July 6 (NBD) -- Chinese conglomerate Fosun International Limited (00656. HK) Wednesday announced that it has submitted an application for the proposed spin-off and separate Hong Kong-listing of its wholly-owned subsidiary, Fosun Tourism and Culture Group (Cayman) Company Limited (FTC).
FTC and its subsidiaries constitute an integrated tourism group that provides customers with one-stop tourism and leisure lifestyle experiences.
According to financial results of Fosun International for the year 2017, the company reaped approximately 88.03 billion yuan (13.3 billion U.S. dollars) in revenue, and the profit contributable to shareholders of the parent company stood at 13.16 billion yuan (2.0 billion U.S. dollars), to which the happiness sector (mainly tourism and culture businesses) only contributed 3.8 percent, far lower than the health sector's 10.4 percent and the wealth sector's 85.8 percent.

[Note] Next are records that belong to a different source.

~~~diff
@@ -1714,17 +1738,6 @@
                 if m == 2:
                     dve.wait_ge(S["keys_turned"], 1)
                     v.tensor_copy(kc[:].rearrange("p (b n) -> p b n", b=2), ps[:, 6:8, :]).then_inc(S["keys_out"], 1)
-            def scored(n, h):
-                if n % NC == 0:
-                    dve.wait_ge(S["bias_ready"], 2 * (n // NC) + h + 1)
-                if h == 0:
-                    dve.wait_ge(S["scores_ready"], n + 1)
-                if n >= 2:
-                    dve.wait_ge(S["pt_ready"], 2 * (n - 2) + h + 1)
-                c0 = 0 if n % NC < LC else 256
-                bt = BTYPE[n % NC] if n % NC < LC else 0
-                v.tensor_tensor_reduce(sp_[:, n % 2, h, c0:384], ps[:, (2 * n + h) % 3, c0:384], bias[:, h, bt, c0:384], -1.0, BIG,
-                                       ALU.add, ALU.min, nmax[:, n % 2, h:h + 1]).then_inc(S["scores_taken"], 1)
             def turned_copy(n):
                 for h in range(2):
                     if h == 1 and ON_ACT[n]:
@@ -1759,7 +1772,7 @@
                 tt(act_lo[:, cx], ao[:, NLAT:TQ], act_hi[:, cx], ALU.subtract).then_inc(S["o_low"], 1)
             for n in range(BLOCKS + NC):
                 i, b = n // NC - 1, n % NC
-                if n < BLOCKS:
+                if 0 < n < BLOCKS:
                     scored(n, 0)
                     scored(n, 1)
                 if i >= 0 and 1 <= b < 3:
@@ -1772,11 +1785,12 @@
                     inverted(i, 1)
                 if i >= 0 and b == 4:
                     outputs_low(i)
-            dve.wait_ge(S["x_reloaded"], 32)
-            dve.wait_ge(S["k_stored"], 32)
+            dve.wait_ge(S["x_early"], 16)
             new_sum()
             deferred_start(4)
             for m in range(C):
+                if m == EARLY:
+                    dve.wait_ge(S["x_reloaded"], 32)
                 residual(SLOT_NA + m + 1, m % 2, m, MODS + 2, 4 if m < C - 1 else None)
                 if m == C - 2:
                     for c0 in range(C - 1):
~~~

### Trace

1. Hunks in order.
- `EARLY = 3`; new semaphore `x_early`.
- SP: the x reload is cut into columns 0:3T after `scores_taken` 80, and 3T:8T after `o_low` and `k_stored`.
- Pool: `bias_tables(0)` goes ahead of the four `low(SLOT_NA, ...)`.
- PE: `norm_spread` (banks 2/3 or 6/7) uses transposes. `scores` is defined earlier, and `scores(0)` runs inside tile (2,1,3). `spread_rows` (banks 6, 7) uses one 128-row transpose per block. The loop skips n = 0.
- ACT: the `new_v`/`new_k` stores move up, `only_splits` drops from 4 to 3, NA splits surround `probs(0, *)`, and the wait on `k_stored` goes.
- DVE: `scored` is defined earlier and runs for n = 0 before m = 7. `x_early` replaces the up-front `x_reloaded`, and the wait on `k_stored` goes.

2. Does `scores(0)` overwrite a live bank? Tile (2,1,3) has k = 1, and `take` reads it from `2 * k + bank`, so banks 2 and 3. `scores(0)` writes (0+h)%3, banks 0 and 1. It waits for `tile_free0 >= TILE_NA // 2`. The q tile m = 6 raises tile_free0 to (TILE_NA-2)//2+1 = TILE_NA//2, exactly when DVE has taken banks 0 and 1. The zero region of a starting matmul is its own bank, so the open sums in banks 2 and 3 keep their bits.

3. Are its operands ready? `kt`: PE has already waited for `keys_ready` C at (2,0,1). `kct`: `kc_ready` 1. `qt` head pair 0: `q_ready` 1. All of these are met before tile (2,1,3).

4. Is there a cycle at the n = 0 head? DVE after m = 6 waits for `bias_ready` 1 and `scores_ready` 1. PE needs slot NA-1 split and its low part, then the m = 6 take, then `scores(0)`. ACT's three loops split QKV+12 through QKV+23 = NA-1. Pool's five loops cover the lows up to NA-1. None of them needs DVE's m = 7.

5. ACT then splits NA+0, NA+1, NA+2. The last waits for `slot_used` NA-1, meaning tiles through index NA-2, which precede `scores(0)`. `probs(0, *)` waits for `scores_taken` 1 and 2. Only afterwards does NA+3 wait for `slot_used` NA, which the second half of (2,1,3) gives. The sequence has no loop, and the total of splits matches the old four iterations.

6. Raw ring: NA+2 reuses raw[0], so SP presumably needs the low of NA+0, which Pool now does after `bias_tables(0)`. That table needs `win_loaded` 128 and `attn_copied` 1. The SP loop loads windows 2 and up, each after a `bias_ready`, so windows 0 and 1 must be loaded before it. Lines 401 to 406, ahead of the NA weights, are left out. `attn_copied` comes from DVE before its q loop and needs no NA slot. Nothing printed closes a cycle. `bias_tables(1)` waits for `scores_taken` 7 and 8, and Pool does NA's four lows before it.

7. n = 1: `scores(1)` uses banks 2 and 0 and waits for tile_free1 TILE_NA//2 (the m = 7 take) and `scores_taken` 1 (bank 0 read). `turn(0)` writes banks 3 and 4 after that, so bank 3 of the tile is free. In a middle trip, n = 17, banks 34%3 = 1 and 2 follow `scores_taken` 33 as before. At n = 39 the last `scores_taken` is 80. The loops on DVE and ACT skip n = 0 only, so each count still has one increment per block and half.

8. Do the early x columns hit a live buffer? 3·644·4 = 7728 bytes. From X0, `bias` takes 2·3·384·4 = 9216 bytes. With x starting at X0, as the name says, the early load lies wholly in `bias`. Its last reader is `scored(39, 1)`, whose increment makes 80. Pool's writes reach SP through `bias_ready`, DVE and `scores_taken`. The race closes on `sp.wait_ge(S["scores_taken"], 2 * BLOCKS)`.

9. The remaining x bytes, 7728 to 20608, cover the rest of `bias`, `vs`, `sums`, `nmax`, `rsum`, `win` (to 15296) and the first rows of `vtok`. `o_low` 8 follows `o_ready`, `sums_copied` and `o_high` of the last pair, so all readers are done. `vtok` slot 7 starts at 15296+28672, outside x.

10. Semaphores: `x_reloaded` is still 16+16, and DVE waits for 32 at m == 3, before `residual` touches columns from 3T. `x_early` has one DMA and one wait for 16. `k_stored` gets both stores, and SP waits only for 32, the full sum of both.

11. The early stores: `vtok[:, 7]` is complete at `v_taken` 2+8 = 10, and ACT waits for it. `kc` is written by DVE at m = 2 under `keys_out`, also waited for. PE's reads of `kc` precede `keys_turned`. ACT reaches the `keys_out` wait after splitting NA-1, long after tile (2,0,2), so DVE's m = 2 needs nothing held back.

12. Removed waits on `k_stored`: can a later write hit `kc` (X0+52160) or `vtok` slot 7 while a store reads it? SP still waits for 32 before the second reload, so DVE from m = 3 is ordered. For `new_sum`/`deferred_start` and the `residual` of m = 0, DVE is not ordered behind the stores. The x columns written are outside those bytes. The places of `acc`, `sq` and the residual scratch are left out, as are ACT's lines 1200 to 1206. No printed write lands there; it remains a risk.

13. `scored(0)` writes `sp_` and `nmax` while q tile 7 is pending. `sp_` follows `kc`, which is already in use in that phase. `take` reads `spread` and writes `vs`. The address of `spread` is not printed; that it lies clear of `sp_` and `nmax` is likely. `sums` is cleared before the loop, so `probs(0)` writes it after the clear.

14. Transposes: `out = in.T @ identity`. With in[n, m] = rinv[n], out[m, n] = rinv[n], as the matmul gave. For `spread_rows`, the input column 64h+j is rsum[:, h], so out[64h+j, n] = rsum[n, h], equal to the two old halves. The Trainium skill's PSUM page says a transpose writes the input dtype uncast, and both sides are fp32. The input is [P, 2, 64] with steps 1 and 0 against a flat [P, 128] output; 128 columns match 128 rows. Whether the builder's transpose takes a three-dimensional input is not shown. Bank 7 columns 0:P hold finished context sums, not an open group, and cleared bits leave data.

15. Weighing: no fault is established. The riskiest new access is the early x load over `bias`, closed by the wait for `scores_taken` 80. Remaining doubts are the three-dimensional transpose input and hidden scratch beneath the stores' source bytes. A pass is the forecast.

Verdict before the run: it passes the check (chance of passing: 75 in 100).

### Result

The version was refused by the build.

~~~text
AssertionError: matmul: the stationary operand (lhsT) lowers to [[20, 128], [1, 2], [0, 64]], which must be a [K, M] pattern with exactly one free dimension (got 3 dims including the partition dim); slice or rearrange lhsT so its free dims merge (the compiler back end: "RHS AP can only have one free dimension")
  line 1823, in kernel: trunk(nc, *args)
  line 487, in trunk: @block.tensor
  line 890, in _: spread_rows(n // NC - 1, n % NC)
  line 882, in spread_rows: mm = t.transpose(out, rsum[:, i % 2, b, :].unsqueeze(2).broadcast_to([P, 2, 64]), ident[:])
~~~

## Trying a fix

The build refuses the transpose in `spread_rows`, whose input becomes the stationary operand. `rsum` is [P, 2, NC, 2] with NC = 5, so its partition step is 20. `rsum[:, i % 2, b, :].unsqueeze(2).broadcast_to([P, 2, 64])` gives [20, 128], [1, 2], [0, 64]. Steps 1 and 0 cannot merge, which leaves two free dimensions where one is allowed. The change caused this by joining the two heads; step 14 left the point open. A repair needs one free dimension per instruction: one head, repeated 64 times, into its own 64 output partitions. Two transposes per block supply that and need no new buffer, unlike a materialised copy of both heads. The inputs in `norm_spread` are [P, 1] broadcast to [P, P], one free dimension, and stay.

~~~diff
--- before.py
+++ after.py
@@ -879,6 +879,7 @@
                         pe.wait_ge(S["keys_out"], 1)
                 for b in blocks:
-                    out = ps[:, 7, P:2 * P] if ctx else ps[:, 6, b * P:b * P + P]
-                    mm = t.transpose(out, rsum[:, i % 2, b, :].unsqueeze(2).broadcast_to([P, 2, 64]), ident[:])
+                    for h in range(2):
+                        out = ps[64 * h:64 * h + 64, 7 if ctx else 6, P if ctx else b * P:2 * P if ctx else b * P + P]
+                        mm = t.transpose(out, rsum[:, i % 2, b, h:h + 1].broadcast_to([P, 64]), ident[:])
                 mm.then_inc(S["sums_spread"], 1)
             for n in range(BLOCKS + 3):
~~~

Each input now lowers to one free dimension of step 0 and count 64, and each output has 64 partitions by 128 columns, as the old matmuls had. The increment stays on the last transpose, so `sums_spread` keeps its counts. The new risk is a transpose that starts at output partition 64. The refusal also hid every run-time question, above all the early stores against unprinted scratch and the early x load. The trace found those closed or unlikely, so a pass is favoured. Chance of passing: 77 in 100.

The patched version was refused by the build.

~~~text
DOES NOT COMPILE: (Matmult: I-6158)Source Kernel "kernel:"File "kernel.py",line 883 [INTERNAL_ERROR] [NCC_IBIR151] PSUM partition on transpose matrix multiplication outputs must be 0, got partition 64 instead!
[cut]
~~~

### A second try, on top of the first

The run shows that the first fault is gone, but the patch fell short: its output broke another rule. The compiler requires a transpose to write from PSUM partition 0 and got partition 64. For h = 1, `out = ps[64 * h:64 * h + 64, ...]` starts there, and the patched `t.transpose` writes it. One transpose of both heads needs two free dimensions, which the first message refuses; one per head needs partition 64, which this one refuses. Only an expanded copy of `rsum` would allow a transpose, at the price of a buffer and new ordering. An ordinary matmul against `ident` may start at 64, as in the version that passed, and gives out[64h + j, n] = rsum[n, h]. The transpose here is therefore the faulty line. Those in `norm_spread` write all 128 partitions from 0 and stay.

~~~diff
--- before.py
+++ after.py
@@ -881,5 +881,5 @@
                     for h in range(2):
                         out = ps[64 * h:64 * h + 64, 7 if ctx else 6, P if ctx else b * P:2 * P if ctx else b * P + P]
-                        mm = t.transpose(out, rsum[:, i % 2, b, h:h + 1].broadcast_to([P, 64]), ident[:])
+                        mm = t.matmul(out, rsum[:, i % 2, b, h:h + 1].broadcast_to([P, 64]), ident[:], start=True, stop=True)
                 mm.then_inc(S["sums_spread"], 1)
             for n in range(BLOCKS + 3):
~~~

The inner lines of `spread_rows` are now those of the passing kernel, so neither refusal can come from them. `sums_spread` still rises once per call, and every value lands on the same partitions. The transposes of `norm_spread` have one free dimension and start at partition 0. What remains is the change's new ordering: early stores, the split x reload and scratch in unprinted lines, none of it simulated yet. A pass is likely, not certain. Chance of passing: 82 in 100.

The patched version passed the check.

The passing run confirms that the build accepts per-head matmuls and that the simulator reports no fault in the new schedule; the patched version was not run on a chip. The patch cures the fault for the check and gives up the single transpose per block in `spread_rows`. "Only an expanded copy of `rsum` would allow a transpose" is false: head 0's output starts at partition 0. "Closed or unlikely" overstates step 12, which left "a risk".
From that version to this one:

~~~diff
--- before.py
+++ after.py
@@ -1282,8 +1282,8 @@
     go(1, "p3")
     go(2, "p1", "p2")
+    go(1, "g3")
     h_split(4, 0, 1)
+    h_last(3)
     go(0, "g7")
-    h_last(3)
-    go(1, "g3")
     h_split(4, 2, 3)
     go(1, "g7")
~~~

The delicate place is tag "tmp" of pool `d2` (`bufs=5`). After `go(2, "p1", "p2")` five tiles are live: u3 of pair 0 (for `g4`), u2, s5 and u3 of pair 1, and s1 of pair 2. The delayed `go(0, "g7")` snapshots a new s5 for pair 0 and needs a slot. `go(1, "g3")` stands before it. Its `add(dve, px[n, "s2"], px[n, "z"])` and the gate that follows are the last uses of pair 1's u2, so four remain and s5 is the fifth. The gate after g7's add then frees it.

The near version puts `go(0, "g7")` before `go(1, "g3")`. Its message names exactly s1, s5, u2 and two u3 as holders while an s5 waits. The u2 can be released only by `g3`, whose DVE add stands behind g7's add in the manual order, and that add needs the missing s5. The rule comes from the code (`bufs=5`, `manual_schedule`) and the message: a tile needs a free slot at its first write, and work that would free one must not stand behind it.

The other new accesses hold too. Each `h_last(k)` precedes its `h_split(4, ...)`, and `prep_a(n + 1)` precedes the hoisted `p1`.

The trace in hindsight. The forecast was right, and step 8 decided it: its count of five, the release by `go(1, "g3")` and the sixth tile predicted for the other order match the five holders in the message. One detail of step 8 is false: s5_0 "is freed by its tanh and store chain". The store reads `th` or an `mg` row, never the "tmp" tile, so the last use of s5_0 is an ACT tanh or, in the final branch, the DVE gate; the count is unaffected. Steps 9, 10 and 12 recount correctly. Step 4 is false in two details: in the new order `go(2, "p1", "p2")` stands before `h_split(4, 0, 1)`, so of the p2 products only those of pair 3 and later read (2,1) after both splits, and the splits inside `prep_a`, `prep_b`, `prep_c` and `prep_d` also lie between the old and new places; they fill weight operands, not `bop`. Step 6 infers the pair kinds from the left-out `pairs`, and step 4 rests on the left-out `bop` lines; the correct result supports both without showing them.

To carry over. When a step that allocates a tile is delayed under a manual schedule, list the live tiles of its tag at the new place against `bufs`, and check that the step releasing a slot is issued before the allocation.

Happiness, health and wealth sectors make up Fosun International's customer-to-maker (C2M) ecosystem.
With regard to the reason why Fosun International chose to spin off the tourism and culture businesses with relatively small profit contribution, Shen Meng, executive director of Chanson Capital, explained Fosun International may get a head start amid market downturn. However, Shen also mentioned the possibility of financial strain caused by concentrated listings in Hong Kong in a short period of time.